Stephen Pearl's latest update for Cloning Freedom

Sep 22, 2015

"The truth is, humans aren’t the smartest creatures in the Republic, in fact we’re on the low end of average. We aren’t the strongest creatures, though we are in the upper 20 percentile for creatures from small, rocky worlds. We aren’t the fastest, or best coordinated, though we can hold our own there too. What we are is the most vicious, violent, destructive creatures ever to join the Republic. When hardened criminals learn that we’ve been hired to hunt them down, they surrender on mass to whatever other species is at hand.”

This is an excerpt from Freedom’s Law, the sequel to Cloning Freedom. I wanted to spell out humans’ position in the interstellar republic. The idea that we might destroy ourselves before we get much more advanced than we presently are is not a new one. Also the thought that various species would compare with various levels of physical prowess dependent on the environment they developed in is nothing new.

What I wanted to touch on was how factors like these would affect our position in a multi species society. In most science fiction little more than lip service is paid to beings having differing physical capacities. Think of the fights between humans and Vulcans in Star Trek. If Vulcans were truly as strong as they say the humans shouldn’t stand a chance.

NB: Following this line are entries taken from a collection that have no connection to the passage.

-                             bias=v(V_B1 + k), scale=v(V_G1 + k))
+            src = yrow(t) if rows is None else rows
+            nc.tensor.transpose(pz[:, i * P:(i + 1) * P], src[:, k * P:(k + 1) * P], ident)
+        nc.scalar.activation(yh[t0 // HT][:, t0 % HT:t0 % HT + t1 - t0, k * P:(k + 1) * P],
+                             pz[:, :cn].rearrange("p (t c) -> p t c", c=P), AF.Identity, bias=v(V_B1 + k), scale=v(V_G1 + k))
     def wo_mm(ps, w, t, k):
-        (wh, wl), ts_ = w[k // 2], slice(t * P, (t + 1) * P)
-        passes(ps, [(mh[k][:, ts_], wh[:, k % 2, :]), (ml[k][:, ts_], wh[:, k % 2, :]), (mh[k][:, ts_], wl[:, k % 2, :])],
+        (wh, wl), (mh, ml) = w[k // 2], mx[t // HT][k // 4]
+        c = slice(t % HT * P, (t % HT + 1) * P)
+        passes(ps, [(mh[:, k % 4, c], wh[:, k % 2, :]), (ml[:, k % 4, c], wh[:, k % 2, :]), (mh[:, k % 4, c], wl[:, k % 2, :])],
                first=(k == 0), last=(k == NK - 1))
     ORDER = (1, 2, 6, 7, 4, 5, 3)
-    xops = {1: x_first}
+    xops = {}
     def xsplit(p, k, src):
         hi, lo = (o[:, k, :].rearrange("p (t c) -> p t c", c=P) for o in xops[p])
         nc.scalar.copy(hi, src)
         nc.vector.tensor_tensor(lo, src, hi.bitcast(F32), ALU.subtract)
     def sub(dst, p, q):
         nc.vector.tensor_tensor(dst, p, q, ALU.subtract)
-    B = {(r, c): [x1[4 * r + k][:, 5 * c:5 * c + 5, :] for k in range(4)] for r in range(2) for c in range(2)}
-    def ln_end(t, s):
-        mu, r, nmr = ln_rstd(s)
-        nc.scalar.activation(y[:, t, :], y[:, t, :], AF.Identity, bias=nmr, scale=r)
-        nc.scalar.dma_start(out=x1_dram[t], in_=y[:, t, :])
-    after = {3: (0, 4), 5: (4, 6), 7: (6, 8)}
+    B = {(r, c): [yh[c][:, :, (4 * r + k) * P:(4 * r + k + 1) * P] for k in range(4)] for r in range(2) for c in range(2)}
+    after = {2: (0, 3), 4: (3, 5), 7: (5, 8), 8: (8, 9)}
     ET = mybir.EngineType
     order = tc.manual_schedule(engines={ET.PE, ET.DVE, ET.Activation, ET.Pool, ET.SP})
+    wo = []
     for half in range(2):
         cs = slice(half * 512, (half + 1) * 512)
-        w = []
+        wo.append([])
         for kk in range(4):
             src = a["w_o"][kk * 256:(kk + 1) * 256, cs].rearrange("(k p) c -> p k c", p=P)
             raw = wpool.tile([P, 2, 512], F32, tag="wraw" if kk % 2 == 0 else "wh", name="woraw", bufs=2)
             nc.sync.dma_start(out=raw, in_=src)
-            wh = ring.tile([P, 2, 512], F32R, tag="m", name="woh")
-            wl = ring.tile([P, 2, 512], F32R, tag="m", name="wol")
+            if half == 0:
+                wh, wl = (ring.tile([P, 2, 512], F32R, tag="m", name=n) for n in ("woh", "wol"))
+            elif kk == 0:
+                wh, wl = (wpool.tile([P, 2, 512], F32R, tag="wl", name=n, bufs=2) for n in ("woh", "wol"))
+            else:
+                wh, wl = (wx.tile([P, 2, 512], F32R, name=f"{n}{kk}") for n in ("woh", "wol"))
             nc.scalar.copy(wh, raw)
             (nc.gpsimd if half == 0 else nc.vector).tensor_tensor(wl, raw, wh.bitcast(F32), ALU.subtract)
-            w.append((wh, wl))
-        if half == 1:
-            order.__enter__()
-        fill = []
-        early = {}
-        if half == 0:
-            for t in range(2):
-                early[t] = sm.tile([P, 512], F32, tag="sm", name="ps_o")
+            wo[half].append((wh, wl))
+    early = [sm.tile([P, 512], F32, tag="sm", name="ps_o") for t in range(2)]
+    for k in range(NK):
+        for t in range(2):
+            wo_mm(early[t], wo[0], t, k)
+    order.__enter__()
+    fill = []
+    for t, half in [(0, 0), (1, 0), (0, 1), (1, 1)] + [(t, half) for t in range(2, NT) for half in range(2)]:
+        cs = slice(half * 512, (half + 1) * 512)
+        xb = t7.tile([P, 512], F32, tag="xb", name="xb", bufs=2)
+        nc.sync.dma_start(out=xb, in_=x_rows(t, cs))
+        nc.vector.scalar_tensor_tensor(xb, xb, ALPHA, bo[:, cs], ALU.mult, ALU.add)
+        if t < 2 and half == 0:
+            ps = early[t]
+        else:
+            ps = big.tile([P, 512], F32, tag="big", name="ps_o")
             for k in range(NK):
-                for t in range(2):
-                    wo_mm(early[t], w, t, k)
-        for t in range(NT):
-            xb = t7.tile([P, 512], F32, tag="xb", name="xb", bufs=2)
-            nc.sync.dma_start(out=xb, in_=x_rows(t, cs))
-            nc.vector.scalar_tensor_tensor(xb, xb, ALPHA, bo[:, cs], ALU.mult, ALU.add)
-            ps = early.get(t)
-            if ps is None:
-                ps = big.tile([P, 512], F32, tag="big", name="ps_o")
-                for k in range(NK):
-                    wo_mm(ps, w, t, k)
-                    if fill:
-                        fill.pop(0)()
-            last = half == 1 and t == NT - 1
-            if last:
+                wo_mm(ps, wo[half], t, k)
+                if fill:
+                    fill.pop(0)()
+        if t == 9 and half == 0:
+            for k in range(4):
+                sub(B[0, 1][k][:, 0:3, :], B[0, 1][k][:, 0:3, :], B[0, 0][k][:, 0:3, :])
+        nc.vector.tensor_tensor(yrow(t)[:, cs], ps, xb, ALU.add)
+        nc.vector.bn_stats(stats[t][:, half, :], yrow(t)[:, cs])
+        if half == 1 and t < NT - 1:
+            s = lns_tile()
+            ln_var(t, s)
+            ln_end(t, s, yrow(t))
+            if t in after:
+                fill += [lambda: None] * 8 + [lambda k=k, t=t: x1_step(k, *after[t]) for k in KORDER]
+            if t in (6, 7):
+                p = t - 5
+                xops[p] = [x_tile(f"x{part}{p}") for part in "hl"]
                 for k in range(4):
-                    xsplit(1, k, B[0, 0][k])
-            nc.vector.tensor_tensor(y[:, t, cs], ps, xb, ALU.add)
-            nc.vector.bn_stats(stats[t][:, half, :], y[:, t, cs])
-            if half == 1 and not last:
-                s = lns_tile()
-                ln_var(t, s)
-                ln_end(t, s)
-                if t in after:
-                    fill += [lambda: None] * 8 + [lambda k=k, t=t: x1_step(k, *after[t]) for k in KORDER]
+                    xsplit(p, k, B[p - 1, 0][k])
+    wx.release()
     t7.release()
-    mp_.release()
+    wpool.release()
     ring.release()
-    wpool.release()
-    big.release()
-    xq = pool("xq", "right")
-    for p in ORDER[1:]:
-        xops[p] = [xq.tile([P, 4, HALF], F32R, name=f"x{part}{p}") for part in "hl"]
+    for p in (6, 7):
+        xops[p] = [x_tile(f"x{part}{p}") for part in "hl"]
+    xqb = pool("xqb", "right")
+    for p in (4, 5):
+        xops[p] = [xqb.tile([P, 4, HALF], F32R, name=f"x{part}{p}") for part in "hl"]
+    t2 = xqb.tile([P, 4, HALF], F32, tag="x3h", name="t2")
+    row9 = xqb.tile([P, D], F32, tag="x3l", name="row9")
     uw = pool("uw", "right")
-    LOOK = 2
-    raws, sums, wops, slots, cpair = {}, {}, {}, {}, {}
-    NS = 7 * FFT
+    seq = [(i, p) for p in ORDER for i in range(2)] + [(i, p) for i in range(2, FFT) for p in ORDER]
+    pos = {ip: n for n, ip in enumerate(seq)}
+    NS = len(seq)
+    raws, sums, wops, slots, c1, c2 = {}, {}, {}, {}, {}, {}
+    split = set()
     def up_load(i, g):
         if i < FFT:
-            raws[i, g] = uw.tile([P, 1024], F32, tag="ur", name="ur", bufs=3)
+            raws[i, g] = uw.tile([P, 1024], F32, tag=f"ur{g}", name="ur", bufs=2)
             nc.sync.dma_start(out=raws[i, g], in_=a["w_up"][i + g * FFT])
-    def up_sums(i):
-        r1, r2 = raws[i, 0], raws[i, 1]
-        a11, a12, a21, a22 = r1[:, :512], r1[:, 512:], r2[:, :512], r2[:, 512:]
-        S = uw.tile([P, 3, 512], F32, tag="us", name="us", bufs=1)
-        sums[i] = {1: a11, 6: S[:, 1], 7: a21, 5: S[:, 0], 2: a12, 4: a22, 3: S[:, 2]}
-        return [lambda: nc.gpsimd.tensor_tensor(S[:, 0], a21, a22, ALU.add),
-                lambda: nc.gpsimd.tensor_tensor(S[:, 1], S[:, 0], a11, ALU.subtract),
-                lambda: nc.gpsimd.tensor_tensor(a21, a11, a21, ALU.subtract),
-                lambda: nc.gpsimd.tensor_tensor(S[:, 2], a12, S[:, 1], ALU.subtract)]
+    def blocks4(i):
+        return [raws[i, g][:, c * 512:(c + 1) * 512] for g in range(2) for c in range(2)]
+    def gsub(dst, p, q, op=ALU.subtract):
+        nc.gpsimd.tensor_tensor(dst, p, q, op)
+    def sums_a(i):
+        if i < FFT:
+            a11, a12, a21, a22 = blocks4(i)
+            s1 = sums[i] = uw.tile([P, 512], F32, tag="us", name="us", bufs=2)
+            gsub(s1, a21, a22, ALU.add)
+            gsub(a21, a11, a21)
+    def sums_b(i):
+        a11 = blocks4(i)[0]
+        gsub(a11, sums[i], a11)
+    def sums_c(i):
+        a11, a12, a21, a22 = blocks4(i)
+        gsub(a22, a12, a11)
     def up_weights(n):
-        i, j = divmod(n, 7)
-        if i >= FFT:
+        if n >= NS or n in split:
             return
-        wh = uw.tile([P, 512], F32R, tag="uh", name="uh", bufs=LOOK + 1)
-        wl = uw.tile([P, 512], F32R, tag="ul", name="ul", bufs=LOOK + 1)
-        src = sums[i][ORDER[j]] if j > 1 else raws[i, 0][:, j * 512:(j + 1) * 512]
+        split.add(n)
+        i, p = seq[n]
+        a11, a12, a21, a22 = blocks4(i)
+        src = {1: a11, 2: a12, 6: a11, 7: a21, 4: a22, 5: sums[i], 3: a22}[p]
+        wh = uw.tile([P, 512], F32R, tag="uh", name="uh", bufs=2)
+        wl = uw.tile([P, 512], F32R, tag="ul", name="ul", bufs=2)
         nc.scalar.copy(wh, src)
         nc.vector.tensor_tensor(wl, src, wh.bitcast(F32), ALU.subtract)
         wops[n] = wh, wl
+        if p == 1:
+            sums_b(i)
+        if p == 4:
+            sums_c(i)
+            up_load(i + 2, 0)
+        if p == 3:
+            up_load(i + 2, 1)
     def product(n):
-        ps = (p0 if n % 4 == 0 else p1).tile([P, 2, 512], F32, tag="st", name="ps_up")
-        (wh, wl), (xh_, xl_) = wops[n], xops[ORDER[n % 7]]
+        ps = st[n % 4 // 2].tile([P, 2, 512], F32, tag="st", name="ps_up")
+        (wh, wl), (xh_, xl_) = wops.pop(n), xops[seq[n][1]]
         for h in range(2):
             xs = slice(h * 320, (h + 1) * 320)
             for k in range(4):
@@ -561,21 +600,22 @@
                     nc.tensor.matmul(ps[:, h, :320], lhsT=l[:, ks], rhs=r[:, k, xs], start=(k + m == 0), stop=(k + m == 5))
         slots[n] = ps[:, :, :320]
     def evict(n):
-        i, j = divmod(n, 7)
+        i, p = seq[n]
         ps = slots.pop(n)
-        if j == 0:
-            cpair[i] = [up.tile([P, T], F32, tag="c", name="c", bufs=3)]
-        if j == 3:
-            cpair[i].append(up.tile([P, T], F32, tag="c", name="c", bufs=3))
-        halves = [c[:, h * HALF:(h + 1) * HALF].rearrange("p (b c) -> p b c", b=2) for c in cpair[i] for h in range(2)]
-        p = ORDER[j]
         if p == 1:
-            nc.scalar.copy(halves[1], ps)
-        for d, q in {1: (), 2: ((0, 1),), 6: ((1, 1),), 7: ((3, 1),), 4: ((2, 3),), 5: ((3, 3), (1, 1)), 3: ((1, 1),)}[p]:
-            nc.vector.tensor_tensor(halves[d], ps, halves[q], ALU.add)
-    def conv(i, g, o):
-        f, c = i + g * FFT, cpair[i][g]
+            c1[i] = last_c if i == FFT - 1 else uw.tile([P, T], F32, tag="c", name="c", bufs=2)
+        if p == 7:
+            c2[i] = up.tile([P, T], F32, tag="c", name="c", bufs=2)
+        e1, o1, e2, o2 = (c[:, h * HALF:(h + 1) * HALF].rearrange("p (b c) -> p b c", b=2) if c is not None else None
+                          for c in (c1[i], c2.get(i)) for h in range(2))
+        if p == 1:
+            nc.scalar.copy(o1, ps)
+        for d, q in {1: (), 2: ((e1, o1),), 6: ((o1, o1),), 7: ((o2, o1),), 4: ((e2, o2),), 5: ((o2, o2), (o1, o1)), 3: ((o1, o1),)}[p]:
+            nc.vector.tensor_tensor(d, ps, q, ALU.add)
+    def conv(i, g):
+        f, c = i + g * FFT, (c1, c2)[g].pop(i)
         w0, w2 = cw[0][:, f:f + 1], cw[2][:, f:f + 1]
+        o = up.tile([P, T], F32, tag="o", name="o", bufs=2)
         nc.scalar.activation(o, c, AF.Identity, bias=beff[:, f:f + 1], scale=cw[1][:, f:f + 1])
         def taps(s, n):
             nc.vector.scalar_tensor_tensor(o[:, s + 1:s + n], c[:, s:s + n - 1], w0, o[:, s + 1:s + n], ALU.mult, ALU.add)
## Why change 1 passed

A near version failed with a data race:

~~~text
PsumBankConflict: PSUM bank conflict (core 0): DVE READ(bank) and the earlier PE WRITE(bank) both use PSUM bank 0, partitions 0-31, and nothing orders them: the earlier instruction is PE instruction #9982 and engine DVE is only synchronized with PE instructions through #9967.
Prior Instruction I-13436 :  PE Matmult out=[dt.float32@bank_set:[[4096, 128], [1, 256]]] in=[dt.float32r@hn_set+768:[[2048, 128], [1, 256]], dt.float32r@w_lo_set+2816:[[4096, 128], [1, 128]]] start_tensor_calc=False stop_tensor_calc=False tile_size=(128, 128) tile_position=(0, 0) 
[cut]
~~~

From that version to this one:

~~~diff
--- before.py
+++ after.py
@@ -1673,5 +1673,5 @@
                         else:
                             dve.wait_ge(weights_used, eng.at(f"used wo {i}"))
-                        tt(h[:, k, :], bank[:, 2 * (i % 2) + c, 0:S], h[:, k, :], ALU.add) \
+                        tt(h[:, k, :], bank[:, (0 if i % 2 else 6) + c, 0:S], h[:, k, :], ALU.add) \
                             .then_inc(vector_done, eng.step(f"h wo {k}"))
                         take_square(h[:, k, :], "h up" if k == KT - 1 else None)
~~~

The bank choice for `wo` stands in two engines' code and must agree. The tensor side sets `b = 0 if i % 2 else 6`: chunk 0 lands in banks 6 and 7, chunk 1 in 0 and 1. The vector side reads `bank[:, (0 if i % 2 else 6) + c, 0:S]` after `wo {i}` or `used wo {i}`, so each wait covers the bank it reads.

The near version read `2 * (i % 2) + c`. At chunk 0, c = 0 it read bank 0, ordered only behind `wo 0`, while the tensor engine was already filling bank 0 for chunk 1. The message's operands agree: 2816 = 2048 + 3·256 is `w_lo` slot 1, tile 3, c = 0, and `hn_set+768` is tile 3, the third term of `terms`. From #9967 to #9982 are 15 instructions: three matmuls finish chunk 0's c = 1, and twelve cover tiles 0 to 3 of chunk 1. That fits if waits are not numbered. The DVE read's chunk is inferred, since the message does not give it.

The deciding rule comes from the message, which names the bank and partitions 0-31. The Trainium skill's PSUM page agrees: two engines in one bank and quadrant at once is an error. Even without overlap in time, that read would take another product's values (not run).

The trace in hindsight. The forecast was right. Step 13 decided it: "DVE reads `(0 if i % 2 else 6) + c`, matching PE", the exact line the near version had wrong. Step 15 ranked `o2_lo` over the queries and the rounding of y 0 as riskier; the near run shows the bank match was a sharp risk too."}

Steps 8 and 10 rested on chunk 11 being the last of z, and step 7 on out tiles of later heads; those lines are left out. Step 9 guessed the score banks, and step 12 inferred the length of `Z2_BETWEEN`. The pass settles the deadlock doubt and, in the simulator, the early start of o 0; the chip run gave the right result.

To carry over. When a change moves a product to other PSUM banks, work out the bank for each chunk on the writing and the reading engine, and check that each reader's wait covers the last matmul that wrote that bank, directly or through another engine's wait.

As is stated above, humans don’t have much going for us except aggression. I’ve seen cat fights where the smaller cat won simply because it was more aggressive. This happens throughout creatures that combat each other. A word of advice is never attack a young creature if its mother is around. If the mother is of a protective bent anything short of lethal force and you will not stop her. Humans are much like this in the Switch Board universe. We may not have much going for us, but we’re nuts with what we do have.